What is being asked: Restate word for word the lines in the listing below, starting at the line containing "L0_tok_gamma: float32 [128]" and ending at the line containing "L0_ffn_up_w: float32 [16, 128, 256]", both included; leave out the rest.

Provided records:
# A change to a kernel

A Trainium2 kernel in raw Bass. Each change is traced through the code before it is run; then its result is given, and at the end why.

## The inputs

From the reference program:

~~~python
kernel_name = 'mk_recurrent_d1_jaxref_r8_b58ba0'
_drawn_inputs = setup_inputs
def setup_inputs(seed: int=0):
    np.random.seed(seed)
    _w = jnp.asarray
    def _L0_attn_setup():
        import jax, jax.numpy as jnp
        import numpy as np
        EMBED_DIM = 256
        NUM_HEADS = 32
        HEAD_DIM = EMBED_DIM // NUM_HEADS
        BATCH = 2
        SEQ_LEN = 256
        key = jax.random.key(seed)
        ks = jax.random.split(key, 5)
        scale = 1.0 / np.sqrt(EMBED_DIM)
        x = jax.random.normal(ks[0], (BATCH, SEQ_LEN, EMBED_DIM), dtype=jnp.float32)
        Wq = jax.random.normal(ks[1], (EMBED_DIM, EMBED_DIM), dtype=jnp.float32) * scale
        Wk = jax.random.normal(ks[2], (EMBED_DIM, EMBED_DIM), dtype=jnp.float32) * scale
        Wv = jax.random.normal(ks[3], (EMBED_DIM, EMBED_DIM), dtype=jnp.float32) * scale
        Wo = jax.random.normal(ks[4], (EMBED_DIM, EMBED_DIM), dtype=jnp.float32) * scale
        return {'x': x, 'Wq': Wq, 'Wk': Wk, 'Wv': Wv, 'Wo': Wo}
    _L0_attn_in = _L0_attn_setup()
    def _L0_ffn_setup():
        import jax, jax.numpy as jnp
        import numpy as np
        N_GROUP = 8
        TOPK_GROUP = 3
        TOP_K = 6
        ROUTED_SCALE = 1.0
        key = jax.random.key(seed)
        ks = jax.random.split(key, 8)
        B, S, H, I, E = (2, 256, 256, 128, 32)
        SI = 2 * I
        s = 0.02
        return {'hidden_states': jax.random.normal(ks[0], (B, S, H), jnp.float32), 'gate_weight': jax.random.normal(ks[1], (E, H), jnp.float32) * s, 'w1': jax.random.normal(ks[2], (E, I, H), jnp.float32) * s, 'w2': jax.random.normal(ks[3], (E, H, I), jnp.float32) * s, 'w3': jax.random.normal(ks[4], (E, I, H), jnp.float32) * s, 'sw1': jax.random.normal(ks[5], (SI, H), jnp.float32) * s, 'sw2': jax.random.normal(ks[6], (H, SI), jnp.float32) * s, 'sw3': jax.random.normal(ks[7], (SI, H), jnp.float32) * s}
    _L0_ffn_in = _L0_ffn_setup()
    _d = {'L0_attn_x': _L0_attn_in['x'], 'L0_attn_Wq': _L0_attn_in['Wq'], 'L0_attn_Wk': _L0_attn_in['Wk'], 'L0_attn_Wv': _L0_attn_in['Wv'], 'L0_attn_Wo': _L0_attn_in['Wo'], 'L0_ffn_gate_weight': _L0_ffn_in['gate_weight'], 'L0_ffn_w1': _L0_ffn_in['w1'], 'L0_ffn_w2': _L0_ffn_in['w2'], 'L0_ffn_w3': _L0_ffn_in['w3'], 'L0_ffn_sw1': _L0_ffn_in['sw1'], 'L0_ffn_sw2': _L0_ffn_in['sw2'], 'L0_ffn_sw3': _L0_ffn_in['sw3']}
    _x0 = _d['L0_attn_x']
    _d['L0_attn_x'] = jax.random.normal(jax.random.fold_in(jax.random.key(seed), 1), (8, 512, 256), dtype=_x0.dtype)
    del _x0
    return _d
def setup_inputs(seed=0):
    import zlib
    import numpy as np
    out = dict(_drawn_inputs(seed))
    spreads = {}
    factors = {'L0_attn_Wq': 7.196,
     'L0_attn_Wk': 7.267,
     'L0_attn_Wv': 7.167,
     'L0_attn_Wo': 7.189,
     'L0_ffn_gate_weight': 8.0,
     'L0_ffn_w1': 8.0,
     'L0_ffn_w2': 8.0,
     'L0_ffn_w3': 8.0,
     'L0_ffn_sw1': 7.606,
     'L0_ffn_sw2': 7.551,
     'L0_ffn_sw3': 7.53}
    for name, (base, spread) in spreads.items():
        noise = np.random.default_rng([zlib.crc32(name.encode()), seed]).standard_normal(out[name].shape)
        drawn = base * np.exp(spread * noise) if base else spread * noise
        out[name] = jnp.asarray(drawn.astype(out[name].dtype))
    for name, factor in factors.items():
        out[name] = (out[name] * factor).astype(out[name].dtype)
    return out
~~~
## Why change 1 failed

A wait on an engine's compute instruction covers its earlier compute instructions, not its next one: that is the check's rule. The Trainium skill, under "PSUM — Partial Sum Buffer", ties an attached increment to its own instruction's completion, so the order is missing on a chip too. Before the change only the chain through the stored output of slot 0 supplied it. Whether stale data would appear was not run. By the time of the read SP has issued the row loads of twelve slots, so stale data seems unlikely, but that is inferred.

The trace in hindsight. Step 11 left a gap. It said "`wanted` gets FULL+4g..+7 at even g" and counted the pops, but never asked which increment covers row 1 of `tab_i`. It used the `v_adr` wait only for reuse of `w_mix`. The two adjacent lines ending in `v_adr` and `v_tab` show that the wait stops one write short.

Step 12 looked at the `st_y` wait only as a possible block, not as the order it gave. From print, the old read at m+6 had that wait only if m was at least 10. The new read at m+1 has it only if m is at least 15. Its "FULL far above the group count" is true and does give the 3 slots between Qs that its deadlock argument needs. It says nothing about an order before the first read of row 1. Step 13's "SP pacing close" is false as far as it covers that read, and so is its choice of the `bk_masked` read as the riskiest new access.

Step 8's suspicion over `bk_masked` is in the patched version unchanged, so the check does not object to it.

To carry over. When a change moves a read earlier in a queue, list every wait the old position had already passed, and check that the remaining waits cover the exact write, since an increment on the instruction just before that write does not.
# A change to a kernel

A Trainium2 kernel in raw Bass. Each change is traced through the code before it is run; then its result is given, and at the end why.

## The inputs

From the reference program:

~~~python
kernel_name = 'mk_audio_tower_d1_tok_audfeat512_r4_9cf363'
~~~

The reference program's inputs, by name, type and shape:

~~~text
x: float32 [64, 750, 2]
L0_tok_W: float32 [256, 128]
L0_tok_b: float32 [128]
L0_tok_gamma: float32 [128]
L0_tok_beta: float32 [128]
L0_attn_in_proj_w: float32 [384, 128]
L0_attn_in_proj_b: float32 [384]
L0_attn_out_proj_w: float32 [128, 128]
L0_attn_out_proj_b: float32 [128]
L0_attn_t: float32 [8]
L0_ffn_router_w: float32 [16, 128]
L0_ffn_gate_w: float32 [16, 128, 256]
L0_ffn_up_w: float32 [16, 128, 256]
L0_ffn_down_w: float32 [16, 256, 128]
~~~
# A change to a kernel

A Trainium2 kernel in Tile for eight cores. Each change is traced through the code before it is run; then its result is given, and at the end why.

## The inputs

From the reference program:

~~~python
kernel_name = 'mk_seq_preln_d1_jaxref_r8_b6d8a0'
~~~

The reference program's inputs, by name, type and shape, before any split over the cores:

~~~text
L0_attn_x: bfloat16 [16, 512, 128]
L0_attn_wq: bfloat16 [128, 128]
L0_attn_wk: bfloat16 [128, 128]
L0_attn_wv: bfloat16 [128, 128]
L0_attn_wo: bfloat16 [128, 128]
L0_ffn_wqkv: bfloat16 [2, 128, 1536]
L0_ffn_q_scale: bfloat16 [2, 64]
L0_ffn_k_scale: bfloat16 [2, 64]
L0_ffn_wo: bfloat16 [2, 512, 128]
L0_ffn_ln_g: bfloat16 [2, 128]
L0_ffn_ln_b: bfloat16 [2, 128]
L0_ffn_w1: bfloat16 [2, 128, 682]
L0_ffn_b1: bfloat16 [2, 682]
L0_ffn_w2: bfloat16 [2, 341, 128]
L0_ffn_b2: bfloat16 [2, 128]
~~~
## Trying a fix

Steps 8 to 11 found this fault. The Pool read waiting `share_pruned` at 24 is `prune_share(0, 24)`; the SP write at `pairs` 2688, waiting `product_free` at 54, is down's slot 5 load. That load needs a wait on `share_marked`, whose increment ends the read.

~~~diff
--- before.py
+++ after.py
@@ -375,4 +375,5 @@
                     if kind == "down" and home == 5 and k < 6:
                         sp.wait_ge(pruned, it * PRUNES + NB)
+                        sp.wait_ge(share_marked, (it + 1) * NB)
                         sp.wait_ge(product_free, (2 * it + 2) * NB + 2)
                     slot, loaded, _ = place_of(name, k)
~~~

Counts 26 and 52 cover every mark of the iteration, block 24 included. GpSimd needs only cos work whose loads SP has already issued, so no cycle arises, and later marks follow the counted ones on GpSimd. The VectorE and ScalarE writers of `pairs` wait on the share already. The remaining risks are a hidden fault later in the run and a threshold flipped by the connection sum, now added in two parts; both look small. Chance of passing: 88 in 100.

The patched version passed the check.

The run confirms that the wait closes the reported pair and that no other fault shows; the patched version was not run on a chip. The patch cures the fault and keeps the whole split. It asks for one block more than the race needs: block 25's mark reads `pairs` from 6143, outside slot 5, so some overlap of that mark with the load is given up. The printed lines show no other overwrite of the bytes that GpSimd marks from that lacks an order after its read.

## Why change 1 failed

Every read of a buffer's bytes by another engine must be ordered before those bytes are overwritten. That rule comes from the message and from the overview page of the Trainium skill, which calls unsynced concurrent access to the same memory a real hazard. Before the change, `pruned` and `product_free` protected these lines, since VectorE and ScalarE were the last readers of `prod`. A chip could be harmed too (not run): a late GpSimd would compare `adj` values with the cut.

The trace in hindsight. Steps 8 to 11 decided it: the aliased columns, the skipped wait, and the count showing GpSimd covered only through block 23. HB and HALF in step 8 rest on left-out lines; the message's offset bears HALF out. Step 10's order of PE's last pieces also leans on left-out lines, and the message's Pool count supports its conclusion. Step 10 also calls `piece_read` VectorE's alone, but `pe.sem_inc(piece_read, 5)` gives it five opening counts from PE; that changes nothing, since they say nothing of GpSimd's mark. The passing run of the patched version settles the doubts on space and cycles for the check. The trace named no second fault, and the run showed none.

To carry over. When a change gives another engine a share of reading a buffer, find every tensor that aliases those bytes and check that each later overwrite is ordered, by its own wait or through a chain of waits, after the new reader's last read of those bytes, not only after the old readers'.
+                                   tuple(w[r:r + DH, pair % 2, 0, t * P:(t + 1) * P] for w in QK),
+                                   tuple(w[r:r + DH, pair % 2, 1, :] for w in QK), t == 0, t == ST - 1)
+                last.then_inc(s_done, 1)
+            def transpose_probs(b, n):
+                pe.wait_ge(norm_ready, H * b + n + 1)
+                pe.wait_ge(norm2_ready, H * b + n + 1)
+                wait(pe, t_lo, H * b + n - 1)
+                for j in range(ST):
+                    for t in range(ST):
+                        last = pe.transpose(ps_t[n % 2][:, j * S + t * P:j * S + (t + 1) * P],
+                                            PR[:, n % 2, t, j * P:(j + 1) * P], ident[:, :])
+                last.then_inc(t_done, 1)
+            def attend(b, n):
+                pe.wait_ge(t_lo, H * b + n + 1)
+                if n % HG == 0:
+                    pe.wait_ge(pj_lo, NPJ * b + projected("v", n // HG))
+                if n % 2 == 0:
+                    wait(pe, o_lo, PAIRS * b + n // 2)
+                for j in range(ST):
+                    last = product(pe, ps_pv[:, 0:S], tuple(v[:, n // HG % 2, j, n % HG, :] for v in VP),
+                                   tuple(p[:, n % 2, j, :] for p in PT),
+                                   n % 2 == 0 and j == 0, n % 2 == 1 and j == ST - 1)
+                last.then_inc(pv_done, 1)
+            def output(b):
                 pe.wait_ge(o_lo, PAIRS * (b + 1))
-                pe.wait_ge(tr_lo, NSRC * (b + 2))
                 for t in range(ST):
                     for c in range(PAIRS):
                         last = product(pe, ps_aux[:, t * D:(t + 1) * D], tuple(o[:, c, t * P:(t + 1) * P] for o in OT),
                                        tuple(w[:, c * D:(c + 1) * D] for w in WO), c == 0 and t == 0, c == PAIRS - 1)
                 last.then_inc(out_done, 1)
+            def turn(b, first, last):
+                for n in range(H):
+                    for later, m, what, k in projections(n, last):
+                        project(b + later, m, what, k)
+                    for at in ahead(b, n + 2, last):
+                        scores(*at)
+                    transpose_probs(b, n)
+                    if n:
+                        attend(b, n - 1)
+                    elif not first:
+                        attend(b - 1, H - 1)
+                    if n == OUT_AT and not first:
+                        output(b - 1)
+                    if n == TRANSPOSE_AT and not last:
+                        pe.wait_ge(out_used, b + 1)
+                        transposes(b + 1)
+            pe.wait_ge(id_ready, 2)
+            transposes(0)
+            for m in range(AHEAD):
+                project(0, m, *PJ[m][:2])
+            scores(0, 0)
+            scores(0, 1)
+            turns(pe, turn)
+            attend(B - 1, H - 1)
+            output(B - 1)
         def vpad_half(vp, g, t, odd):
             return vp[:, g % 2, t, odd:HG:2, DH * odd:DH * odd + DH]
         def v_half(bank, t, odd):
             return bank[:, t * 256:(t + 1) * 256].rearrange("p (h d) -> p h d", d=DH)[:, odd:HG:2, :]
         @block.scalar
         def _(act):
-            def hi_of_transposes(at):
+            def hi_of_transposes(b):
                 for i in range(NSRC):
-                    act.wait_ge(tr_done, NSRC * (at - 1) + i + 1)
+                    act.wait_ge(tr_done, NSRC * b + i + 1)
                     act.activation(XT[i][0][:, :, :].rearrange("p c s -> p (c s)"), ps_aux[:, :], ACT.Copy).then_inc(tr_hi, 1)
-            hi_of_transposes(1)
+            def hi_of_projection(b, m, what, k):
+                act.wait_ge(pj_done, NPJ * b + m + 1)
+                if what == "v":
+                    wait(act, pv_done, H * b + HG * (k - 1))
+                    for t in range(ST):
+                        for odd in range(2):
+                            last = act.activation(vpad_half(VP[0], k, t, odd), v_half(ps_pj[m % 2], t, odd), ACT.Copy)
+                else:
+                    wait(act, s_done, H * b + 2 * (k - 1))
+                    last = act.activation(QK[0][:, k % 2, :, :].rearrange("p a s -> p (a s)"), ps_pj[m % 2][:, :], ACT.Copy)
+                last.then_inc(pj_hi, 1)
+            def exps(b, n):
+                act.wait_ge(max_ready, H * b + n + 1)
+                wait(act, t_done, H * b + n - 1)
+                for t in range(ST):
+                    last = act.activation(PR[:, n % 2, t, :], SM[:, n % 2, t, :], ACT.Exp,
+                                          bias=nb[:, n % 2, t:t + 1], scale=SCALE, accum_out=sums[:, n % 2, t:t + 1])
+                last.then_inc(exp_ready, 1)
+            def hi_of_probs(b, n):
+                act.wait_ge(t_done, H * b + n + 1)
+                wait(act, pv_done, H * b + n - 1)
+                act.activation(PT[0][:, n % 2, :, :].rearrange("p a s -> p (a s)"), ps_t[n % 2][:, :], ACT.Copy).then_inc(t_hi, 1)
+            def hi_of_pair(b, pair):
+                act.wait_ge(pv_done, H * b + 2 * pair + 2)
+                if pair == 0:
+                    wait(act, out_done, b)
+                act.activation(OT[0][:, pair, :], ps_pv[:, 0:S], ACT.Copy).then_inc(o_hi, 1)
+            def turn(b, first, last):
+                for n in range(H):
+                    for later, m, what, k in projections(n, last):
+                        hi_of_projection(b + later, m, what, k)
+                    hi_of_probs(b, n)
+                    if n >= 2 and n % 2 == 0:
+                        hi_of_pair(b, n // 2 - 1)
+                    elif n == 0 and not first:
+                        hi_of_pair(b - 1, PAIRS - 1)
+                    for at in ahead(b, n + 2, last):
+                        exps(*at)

Solution:
L0_tok_gamma: float32 [128]
L0_tok_beta: float32 [128]
L0_attn_in_proj_w: float32 [384, 128]
L0_attn_in_proj_b: float32 [384]
L0_attn_out_proj_w: float32 [128, 128]
L0_attn_out_proj_b: float32 [128]
L0_attn_t: float32 [8]
L0_ffn_router_w: float32 [16, 128]
L0_ffn_gate_w: float32 [16, 128, 256]
L0_ffn_up_w: float32 [16, 128, 256]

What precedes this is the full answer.